Case ID: nj-super_44/html/0110-01.html
Source: Caselaw Access Project
Author: {"author": "Fkancis, J. A. D.", "license": "Public Domain", "url": "https://static.case.law/"}
Date Created: 2024-08-24T03:29:51.129683

STATE OF NEW JERSEY, PLAINTIFF-RESPONDENT, v. JAMES HILL, DEFENDANT-APPELLANT.
    Superior Court of New Jersey Appellate Division
    Submitted December 3, 1956
    Decided January 21, 1957.
    
      Before Judges Clapp, Jatbtb and Erastcis.
    
      Mr. Frederick T. Lcuw, Hudson County Prosecutor, Mr. Frank J. V. Crimino, Assistant Prosecutor, attorneys for respondent State of New Jersey.
    
      Mr. James Hill, pro se.
    
   The opinion of the court was delivered by

Fkancis, J. A. D.

James Hill and two others were indicted in two counts by the Hudson County grand jury. The first count charged them with robbery in violation of N. J. S. 2A: 141-1; the second count alleged an assault with intent to rob in violation of N. J. S. 2A :90-2. Both accusations grew out of the same transaction. In charging the jury, the trial court read both counts of the indictment in full and defined robbery. However, after the reading of the count for assault with intent to rob, there was no further reference to it. The proof of the State showed an actual forcible taking of the coat of the victim and the defense was a complete denial of presence at the scene and commission of, or any participation at all in the crime. The jury returned a verdict of guilty as charged.

Subsequently Hill (and the others) were sentenced to three to four years in State Prison on the robbery count and three to four years on the assault with intent to rob count, the terms to run concurrently.

The legal propriety of separate sentences is challenged, the argument being that they constitute double punishment for a single offense. We agree. On the proof disclosed by the transcript of the trial, it is obvious that there was but one criminal transaction and that the facts which proved the robbery were the same as those to be relied upon to prove the assault with intent to rob. Plainly the lesser offense was a component part of the greater and a merger of the two arose upon conviction of the latter.

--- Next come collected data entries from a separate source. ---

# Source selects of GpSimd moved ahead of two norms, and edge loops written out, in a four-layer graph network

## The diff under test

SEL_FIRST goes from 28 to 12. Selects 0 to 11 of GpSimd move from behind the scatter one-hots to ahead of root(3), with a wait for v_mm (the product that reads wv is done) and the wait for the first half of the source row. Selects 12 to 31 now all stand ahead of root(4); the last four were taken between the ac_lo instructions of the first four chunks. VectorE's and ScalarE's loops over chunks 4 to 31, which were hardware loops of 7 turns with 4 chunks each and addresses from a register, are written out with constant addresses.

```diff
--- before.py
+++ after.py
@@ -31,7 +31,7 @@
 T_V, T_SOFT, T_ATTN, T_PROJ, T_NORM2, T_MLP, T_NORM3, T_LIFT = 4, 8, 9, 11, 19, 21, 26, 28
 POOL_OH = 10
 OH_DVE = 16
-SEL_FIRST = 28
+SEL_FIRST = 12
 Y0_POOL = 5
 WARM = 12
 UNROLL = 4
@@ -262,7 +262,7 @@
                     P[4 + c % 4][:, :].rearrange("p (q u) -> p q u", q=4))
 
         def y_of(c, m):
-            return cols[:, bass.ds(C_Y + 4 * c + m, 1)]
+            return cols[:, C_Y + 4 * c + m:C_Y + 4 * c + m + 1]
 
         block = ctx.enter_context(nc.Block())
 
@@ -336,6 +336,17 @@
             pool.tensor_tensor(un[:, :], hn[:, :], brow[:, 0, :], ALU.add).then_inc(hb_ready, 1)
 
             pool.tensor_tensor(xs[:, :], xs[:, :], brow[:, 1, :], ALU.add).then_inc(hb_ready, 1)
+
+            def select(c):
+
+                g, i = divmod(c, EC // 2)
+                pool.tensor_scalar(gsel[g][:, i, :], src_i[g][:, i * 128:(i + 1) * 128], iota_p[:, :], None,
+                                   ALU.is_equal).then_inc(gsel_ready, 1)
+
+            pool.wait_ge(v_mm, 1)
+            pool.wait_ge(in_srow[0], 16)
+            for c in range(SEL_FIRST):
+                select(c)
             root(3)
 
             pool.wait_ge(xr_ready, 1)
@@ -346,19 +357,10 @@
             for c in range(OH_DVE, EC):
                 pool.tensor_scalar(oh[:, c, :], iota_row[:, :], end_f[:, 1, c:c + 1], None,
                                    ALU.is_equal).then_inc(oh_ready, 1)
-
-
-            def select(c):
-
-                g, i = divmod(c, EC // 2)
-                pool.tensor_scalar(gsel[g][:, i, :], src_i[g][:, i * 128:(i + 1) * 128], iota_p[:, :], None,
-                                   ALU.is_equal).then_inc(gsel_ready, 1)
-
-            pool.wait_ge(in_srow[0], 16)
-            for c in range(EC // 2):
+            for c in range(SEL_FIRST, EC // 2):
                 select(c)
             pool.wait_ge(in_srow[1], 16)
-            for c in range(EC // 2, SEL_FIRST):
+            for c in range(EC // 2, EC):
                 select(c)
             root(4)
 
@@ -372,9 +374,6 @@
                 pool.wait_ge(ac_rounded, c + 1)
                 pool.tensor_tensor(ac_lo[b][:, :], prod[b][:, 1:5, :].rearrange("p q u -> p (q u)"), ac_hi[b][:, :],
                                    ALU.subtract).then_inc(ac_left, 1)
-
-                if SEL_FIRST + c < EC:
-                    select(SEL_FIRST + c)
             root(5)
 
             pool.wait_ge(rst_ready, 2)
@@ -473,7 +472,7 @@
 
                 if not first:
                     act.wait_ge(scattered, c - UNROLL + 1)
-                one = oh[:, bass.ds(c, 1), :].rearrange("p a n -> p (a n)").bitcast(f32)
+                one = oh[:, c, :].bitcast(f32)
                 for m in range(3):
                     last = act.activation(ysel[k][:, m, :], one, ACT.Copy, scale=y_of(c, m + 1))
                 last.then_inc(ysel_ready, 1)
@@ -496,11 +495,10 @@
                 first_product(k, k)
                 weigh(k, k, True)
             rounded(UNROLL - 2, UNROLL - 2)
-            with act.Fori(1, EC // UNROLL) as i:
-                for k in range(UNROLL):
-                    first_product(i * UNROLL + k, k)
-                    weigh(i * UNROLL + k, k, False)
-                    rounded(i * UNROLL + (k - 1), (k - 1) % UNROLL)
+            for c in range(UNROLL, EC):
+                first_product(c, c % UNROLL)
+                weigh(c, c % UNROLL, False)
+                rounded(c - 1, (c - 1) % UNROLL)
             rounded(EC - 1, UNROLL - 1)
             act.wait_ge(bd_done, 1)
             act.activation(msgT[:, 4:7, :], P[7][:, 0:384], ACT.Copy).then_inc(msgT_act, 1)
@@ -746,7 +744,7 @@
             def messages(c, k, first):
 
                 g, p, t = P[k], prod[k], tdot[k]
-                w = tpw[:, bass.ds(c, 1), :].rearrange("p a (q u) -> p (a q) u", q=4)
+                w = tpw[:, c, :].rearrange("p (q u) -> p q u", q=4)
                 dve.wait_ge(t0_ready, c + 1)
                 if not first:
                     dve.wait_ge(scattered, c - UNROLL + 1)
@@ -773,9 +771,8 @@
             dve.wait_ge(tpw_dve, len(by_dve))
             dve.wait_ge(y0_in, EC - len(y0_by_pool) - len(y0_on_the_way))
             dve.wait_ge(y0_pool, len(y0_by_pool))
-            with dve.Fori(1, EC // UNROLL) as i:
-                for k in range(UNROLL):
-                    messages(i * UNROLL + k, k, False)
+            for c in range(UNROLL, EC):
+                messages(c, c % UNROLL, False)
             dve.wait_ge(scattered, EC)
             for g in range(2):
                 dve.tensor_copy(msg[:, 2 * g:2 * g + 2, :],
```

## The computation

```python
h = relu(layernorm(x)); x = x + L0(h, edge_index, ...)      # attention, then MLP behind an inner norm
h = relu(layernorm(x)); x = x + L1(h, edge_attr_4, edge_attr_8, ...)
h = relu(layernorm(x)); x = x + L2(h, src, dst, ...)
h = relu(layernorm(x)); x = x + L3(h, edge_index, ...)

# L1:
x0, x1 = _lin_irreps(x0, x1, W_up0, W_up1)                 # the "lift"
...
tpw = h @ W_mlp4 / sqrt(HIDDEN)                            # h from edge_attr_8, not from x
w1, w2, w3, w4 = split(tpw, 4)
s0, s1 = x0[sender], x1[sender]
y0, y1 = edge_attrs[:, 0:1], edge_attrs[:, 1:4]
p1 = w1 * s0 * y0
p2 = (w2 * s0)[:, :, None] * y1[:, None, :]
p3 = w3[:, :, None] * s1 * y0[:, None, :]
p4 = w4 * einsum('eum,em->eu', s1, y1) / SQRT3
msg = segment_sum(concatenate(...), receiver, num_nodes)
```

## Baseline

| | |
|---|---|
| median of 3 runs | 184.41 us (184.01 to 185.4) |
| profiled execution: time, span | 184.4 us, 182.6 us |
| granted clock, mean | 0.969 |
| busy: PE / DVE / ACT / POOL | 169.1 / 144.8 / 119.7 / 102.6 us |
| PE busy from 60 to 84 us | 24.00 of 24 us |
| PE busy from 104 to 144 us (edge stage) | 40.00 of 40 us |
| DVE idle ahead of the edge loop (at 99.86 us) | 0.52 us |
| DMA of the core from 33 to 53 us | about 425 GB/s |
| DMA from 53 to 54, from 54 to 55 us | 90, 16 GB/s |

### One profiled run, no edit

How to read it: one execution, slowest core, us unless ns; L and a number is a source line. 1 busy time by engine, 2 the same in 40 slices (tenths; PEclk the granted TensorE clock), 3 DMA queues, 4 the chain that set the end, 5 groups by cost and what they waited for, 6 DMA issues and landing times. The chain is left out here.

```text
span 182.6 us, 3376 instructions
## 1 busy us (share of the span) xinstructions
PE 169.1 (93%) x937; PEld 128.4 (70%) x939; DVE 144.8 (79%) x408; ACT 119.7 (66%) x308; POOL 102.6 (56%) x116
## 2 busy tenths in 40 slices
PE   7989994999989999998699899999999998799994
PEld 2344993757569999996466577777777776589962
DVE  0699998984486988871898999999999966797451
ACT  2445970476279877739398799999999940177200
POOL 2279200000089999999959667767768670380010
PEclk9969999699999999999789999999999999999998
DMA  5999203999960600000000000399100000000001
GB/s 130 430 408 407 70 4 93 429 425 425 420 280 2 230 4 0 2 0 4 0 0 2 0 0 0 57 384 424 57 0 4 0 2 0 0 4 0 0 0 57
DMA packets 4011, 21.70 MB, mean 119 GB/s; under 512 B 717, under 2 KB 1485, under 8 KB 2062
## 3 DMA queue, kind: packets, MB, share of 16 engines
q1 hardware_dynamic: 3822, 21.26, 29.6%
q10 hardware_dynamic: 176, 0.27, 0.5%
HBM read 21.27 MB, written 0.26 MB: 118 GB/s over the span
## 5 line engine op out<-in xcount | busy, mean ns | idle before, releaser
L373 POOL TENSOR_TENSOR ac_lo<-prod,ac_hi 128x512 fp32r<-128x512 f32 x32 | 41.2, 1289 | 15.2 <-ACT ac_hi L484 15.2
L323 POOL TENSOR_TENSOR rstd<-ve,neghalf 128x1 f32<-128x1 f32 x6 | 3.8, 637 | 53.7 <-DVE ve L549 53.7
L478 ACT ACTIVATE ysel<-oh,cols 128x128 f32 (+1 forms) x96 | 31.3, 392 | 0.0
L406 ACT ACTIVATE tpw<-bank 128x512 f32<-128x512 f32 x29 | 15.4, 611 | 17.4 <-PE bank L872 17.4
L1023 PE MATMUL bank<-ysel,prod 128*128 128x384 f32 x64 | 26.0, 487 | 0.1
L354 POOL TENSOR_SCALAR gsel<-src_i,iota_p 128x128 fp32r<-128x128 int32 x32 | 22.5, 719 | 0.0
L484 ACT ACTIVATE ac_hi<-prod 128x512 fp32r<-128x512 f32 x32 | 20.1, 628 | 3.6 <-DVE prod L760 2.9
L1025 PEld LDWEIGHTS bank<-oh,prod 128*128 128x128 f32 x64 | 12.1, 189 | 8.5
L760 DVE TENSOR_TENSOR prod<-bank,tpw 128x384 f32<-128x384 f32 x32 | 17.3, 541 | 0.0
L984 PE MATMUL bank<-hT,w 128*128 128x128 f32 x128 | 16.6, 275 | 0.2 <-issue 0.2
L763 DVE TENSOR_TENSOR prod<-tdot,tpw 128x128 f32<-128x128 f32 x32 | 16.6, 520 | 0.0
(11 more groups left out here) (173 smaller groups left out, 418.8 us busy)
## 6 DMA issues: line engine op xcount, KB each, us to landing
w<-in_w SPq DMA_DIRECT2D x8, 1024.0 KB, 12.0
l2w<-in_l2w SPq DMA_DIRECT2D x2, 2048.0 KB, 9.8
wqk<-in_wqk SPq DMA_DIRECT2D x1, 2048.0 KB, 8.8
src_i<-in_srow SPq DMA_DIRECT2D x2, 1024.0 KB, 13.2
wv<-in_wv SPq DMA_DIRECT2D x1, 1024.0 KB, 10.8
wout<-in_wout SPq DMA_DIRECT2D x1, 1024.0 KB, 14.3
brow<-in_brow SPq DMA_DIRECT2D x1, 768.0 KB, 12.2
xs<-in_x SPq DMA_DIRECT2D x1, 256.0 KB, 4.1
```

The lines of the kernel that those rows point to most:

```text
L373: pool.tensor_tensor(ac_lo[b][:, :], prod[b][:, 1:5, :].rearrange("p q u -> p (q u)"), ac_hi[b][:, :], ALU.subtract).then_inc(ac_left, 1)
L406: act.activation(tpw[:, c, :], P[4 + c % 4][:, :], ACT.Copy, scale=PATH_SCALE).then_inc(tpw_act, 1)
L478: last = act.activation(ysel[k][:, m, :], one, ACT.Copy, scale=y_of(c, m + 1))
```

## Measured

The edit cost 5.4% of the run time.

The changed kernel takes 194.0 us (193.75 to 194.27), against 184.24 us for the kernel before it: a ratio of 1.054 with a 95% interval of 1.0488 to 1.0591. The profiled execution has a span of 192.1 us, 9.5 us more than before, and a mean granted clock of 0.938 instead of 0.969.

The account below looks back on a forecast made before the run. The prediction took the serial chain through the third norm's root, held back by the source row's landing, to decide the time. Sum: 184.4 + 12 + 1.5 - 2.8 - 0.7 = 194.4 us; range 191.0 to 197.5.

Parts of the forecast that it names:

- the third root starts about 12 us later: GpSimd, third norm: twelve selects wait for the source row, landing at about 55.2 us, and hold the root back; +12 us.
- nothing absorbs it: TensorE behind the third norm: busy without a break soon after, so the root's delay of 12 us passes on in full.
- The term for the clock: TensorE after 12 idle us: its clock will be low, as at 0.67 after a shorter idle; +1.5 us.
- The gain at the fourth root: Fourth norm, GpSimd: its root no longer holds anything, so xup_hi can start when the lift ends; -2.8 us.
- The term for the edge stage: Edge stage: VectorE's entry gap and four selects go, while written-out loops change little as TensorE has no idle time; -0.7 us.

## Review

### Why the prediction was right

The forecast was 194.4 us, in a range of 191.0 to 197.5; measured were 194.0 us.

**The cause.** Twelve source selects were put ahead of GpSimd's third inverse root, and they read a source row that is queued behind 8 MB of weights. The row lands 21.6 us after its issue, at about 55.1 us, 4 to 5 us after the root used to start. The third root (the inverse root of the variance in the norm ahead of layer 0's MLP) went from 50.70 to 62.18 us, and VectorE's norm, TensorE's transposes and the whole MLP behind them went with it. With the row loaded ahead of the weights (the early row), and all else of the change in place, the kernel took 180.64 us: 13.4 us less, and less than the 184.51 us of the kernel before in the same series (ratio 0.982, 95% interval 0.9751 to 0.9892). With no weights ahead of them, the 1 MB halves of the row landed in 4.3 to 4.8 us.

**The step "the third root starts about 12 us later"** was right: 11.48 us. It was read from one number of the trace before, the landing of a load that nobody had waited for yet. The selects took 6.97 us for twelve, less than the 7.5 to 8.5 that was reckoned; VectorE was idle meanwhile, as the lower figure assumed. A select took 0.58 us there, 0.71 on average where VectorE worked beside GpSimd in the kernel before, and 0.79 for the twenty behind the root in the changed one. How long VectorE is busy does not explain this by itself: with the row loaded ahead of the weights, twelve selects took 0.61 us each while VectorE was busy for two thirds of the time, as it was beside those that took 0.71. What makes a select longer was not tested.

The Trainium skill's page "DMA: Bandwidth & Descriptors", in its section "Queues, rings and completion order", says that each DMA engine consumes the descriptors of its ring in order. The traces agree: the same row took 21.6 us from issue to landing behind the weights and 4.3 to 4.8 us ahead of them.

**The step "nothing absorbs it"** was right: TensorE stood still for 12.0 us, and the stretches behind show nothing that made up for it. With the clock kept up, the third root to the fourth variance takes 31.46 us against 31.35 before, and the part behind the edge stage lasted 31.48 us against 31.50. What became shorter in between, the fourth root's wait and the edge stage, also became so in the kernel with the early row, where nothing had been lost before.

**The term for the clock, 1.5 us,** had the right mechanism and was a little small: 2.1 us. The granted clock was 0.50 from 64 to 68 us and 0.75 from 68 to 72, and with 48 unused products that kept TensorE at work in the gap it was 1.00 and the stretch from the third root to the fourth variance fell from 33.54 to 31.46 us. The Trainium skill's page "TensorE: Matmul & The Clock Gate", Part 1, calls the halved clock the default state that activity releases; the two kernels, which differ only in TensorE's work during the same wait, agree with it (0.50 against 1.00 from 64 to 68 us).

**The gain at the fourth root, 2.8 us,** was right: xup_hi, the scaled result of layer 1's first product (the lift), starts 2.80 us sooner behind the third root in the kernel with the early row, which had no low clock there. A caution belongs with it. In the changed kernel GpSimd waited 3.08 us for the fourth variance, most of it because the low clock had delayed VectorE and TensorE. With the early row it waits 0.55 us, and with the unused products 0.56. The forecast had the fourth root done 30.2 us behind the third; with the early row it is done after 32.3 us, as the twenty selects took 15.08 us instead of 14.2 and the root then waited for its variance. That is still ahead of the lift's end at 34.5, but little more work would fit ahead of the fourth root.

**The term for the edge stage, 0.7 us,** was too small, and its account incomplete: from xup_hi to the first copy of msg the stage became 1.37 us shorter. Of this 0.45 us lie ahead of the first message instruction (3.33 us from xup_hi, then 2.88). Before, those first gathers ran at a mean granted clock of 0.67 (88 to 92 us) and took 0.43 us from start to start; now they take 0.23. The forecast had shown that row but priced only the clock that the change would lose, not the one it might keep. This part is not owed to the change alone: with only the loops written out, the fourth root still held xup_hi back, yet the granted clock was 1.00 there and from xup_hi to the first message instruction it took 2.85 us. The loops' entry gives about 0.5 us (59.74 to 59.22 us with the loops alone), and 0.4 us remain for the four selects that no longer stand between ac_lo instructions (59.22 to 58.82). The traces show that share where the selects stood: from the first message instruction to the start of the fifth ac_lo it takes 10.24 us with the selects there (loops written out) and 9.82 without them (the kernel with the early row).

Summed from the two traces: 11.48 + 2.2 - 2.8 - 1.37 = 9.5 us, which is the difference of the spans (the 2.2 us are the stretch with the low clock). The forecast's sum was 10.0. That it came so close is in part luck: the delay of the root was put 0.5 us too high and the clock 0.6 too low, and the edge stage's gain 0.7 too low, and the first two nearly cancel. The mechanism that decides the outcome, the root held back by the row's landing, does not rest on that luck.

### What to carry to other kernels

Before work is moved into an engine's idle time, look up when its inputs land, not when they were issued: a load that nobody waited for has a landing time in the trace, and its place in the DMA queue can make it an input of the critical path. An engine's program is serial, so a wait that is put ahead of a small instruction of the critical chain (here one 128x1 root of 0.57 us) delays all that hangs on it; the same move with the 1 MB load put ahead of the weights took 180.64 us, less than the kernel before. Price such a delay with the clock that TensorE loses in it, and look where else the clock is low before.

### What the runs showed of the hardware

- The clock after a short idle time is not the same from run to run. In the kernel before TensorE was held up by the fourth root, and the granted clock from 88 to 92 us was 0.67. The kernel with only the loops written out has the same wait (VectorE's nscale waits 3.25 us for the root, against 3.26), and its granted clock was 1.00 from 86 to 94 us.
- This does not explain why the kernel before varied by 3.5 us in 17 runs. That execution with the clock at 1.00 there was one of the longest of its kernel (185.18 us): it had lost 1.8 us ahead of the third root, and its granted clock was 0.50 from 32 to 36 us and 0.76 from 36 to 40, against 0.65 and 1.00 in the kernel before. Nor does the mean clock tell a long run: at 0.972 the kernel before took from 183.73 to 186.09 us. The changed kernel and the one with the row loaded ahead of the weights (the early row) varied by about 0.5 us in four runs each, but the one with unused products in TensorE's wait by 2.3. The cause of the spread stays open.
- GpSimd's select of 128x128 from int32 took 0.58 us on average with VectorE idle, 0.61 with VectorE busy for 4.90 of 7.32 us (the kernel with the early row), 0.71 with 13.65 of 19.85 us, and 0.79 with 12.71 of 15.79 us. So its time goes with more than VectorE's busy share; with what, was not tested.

The test to be applied in deciding the issue of merger is whether a particular act involved in a single transaction is a distinct criminal affair or an integral part of the principal offense charged. A prosecution for any part of a single crime bars any additional prosecution or sentence for the whole crime or any other constituent element of the whole crime. State v. Labato, 7 N. J. 137, 145, 146, 150 (1951); State v. Mowser, 92 N. J. L. 474, 483 (E. & A. 1919); State v. Cooper, 13 N. J. L. 361, 375 (Sup. Ct. 1833); 15 Am. Jur., Criminal Law, § 386, p. 388 (1938).

As already indicated, the record before us shows the commission of a robbery as the end result of a single criminal transaction. That robbery contained within it, as a step in the path to its perpetration, the offense of assault with intent to rob. State v. Mowser, supra. Therefore, only one sentence, and that for the major crime, was proper on the verdict of guilty as charged. State v. Le Fante, 14 N. J. 584, 594 (1954); State v. Landeros, 32 N. J. Super. 168 (App. Div. 1954), reversed on other grounds, 20 N. J. 69 (1955); Cook v. State, 24 N. J. L. 843 (E. & A. 1855); Annotation, 37 A. L. R. 2d 1068 (1954). We assume that the per curiam opinion of the Appellate Division, which was adopted by the Supreme Court in State v. Cianci, 18 N. J. 191 (1955), certiorari denied 350 U. S. 1000, 76 S. Ct. 555, 100 L. Ed. 864 (1956), is not to the contrary. The state of the record with regard to proof of separate and distinct offenses is not discernible from the opinion. And it appears in a subsequent proceeding instituted by Cianci that the earlier appendix was sketchy and inadequate.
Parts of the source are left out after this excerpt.